Transfer your spheroids with media to a tube (15 or 50 ml). Let tube sit at room temperature for 30 min without any disturbances. All spheroids will go to the bottom of the tube. Remove most media by pipet or vacuum and leave 3-5 ml media in tube. Pipet up and down gently the 3-5 ml media containing spheroids and transfer it back to your culture dish with fresh media.
To aspirate the medium, I use ELx405 washer from BioTek. It works well for 96- and 384-well plates. Spheroids just need to be at the bottom of the wells, no centrifugation required. Then I just add fresh media with a multipipette.
I don't know what cells you culture, for neural stem cell spheres, you can just lay down the culture flask, all the sphere will gather at the bottom of the flask then you can aspirate the medium on top, you may lose some cells though.
if it is a short term experiment (7 days) then you can just add your culture with fresh media and no need to change the media as in some cases, cell number is a very crucial part and you can't afford to lose your cells or introduce unnecessary errors by centrifuging the spheroids in falcon tubes.

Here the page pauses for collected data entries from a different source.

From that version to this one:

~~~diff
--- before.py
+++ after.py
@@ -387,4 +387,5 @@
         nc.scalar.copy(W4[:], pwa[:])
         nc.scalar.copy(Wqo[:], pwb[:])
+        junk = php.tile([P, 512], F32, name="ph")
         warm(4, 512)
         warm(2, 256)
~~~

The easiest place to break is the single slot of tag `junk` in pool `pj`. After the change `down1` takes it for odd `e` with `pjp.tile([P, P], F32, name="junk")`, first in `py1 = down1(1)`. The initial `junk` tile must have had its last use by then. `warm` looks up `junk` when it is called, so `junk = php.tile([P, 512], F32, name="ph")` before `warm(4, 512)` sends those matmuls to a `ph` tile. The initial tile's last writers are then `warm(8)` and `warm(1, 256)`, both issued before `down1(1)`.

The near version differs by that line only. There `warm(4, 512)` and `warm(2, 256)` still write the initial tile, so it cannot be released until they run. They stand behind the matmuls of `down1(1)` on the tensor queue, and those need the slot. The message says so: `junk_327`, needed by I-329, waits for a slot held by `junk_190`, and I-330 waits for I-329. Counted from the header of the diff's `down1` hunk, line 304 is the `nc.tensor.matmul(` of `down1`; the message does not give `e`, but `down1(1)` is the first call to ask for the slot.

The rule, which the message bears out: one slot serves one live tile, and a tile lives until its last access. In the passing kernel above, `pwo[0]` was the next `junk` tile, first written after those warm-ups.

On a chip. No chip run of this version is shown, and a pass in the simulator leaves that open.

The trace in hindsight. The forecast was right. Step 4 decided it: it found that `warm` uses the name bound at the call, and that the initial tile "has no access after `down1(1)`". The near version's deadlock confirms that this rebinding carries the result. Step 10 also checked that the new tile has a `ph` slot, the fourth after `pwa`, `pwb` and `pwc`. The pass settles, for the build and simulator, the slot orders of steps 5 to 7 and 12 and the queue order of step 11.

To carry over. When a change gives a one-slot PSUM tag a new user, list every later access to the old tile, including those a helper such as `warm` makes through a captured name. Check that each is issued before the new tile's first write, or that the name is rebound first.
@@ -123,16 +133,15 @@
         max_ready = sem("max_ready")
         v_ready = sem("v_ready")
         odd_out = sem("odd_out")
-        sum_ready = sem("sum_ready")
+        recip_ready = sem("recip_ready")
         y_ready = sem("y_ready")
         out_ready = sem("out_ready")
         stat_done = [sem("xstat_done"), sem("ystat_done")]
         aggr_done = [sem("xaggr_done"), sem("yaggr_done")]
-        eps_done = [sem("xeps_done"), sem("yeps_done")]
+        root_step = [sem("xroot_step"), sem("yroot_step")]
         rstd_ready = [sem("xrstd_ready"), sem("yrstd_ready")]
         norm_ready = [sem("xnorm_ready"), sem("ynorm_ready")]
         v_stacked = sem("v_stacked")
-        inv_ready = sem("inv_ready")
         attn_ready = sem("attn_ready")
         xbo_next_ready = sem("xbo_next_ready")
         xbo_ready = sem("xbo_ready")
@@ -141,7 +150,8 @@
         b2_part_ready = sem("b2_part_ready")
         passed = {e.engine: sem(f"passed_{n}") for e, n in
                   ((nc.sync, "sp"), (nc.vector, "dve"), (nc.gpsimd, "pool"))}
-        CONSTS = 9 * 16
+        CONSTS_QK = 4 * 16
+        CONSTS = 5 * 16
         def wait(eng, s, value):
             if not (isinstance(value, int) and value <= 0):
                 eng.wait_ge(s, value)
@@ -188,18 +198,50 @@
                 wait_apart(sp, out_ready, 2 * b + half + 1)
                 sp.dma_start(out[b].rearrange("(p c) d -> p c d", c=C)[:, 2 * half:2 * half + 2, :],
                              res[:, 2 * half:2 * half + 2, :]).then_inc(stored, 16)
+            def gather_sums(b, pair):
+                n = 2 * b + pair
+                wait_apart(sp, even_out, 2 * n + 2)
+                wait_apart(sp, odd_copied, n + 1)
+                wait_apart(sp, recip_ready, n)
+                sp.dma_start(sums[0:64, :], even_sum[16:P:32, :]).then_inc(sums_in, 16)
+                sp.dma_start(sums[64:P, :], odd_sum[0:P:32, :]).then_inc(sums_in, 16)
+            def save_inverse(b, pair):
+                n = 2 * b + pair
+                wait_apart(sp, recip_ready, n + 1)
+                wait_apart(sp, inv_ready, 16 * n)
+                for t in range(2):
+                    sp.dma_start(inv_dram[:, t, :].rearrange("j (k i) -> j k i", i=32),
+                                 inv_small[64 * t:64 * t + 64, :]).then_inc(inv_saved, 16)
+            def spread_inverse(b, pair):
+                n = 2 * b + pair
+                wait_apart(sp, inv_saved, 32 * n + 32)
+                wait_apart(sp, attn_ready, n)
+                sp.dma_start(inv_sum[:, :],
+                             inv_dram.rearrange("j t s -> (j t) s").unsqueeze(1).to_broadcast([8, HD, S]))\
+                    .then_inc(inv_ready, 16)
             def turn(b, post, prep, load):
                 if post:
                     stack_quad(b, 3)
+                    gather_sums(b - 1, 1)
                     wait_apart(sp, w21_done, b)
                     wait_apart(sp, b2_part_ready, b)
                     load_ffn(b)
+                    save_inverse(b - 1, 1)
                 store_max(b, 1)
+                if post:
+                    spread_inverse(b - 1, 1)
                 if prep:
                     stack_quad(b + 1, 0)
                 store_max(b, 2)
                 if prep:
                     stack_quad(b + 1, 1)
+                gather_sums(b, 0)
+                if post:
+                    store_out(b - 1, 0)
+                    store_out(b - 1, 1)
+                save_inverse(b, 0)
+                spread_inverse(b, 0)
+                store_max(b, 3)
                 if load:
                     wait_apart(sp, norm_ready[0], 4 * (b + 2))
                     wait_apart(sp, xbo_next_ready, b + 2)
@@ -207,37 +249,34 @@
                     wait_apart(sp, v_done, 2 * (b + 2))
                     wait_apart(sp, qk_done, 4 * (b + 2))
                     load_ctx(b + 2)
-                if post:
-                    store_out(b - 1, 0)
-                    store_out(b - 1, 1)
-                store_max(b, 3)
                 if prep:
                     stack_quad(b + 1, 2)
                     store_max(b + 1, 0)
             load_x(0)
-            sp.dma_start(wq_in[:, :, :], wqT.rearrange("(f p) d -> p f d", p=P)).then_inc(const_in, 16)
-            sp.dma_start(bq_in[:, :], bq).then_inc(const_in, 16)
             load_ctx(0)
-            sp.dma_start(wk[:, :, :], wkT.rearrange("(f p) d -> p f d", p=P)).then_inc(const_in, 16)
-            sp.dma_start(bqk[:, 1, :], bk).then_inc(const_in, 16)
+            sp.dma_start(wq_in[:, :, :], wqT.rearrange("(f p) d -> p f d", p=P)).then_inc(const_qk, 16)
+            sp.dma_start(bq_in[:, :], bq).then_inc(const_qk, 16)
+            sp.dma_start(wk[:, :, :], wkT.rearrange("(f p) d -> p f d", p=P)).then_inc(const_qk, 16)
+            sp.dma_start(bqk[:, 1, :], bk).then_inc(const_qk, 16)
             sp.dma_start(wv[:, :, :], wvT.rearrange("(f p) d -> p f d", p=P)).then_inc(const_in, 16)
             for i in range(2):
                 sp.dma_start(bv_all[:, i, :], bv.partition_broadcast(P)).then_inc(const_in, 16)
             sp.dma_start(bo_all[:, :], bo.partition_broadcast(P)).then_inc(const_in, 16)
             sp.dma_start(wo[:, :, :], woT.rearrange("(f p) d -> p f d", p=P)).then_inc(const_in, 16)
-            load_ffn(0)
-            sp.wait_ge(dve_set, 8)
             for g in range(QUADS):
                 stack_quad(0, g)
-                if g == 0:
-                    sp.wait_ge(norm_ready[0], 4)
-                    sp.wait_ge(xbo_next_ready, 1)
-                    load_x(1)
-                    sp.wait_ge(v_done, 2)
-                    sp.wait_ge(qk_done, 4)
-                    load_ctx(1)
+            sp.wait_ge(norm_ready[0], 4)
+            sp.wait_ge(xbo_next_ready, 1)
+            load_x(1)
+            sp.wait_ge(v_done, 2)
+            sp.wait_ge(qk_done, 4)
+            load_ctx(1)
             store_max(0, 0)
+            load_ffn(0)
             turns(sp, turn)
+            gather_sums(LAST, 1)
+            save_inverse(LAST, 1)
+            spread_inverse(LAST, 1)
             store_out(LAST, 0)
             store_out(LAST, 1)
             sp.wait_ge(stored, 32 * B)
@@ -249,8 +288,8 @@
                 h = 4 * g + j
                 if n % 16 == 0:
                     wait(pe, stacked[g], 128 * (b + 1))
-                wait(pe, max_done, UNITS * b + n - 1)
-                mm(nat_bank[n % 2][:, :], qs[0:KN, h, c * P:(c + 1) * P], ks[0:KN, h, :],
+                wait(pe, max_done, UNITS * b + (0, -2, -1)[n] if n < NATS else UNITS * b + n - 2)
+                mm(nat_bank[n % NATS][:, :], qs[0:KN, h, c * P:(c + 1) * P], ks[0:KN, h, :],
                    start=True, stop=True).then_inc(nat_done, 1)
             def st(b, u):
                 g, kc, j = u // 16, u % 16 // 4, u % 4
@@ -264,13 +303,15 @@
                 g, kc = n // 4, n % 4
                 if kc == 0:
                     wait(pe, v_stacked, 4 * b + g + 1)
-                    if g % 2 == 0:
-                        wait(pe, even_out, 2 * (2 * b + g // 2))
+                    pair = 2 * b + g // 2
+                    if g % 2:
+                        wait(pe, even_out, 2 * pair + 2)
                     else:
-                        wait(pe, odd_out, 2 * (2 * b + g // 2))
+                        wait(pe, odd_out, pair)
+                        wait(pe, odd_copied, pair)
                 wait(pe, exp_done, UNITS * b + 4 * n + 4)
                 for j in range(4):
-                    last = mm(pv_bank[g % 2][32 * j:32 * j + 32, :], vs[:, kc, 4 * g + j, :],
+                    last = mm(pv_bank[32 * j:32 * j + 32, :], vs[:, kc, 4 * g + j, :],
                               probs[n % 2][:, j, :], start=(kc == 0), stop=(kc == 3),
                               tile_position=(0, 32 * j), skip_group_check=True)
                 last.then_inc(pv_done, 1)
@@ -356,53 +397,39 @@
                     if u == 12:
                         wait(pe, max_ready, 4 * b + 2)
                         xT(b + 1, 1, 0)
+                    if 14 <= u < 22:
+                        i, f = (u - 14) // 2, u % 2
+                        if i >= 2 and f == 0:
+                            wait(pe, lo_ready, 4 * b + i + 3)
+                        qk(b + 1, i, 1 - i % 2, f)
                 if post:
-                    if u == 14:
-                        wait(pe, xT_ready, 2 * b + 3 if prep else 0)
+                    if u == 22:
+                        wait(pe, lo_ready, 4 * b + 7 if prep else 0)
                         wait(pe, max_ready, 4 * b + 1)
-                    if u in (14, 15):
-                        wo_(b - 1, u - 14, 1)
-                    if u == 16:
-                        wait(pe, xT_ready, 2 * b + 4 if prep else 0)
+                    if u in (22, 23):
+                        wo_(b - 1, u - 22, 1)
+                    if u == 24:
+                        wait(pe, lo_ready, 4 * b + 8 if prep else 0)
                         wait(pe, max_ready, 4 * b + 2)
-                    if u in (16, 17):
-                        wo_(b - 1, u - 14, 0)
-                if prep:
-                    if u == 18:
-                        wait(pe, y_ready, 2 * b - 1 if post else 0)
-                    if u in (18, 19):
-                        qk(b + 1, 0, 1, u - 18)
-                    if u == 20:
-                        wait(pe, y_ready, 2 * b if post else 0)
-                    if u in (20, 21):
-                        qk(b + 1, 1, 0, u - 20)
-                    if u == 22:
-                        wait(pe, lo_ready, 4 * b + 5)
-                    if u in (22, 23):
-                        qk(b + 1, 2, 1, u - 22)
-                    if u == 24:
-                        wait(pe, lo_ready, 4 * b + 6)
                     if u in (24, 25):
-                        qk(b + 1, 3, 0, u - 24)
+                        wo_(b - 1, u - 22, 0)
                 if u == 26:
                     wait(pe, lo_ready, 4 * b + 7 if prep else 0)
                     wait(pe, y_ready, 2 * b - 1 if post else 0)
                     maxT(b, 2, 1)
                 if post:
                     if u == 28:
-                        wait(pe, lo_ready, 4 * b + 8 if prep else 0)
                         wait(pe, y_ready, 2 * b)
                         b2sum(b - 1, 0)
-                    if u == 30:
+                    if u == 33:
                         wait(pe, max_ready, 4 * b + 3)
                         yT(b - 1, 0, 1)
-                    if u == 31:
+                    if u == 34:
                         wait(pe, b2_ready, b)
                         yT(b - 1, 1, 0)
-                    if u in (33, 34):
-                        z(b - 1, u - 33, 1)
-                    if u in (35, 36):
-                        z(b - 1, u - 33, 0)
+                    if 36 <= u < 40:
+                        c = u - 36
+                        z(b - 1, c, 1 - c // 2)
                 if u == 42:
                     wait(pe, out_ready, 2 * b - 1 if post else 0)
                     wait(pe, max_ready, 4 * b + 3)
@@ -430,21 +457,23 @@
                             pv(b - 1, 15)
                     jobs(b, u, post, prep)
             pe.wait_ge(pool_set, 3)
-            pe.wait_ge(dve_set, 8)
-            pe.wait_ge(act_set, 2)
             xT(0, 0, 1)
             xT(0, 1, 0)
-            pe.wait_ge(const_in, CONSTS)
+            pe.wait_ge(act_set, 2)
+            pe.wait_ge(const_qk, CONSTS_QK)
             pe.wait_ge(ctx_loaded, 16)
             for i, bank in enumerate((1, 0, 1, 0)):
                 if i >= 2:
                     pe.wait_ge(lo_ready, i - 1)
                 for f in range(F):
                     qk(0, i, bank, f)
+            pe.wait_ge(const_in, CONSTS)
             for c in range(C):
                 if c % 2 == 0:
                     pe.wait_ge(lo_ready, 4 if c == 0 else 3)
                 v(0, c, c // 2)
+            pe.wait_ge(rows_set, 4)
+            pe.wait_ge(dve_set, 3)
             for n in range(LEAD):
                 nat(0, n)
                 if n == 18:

If it is a normal practice when you are culturing spheroids in T75 or T25 flasks and spheroid number is not of much importance you can always opt for tube method. Collecting the spheroid suspension in falcon (cut the tip end so as to get all spheroids in suspension of falcon), centrifuging it and then resuspending in fresh media and reseeding in culture flask but same practice can't be implemented during plate experiments like 96 well or 24 well. Because of my personal experience, I suggest you to centrifuge the whole plate using a plate rotor then, spheroids will settle down and then you can decant out the media gently and add fresh media. This will help to prevent any spheroid loss.
Hello Anna, we did devellop porous matrix based on hyaluronic acid that help to study spheroid where you'll be able to change medium as you want during more than 1 month culture. Let me know if you want to know more about it.
I work with cellstar plates for my spheroids (HCT8 cell line) and I have problems with refreshing media without sucking up the spheres.. Could anybody help me with this?